His face didn't communicate the same message that his razor-sharp tone did. He looked almost wounded. And just like I had in the parking lot, I found myself divided.

My loyalty did, and always would, lie with whatever side Avery found herself standing on. But sometimes I questioned if that decision was the right one.

"You see?" Avery's face was free of all emotion as she moved over towards me. "That's why I could never be with him; he doesn't think."

It definitely didn't help that bias clouded my decision-making. I knew that she could be tame, and kind, and a rational human being.

Perhaps the problem was with me, and I viewed her tantrums in the wrong light entirely.

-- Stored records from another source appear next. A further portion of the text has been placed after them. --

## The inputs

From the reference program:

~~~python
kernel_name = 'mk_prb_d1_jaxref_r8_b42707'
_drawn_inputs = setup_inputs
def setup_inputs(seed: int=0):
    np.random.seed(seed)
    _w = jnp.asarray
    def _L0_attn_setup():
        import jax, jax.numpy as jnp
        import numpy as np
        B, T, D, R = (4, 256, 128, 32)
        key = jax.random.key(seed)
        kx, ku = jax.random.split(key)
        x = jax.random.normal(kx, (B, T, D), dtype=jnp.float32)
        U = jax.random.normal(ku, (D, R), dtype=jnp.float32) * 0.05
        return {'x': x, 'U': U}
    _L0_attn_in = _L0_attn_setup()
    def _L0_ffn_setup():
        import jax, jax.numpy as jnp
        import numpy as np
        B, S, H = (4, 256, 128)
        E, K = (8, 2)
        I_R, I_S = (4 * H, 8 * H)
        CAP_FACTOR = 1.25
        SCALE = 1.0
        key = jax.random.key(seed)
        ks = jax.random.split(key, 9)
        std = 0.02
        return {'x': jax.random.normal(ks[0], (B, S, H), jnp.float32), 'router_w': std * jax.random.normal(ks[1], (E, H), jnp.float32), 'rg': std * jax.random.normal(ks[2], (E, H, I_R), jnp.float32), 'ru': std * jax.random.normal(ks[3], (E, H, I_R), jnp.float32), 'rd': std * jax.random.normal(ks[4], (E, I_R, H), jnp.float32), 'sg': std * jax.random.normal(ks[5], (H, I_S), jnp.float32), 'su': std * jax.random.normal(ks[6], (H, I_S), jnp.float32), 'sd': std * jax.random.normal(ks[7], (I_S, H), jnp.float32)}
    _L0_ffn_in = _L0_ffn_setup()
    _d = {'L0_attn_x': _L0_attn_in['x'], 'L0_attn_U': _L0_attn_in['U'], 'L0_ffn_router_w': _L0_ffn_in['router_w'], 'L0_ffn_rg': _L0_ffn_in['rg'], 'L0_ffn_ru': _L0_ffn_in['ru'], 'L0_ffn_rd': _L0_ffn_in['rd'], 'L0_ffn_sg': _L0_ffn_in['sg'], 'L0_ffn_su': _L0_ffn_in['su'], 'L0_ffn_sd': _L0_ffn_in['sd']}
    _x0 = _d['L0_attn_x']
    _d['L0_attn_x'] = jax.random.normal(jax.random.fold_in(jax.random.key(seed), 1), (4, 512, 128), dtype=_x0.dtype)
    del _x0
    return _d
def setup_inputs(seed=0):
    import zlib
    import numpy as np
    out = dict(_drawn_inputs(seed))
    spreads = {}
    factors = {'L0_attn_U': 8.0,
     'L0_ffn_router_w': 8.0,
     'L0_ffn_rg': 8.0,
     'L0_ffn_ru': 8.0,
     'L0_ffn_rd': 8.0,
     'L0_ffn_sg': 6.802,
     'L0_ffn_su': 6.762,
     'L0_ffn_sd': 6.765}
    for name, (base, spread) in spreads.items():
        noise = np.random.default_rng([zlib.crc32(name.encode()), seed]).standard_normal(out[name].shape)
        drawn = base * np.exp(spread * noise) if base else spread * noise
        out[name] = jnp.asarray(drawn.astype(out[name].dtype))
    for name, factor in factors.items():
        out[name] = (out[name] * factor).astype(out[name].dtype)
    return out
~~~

Avery didn't complicate things; she put her feelings above everything else. And I guess in a world as cruel as ours, that was just basic survival.

"Where'd you disappear to?" We strolled across the field, no destination particular in mind, pieces of damp grass gathering on our shoes.

"Lydia wanted to give me a tour of her tent." I skipped out on adding any details about Chris, none of that meant enough to me to be discussed. "I guess she's staying out here tonight."

"Does she have extra room?" Avery asked. "I know Aiden plans on sleeping in the car tonight, but if I don't have to, I'm not."

"Um," I guess it didn't matter whether or not I wanted to think about my brief flirtation with spontaneity; forces outside of my control were going to make sure that I did. "I think she mentioned something about sharing it with some friends of hers."

"Hey, was there anything left in that bottle?" I figured a change in conversation was my safest course of action.

"No, sorry. I kept telling them to save you some."

I was starting to think that there were no limitations on my suffering, that these specific outside forces were testing me to see just how far I could bend before I finally broke.

"But of course, Aiden didn't listen. He dared Jackson to chug the last of it." Her eyes rolled back into her head. "But I still have what we got from Chase."

Maybe there was hope after all. "We just have to find something to smoke it out of."

I guess in the thick of my scheming, I forgot to think about the little details. "Where are we gonna find something to smoke it out of?" My brow arched. "We're in the middle of nowhere."

"Well," Her voice jumped an octave, an action that had a plethora of meanings, not all of them good. "I did have one idea."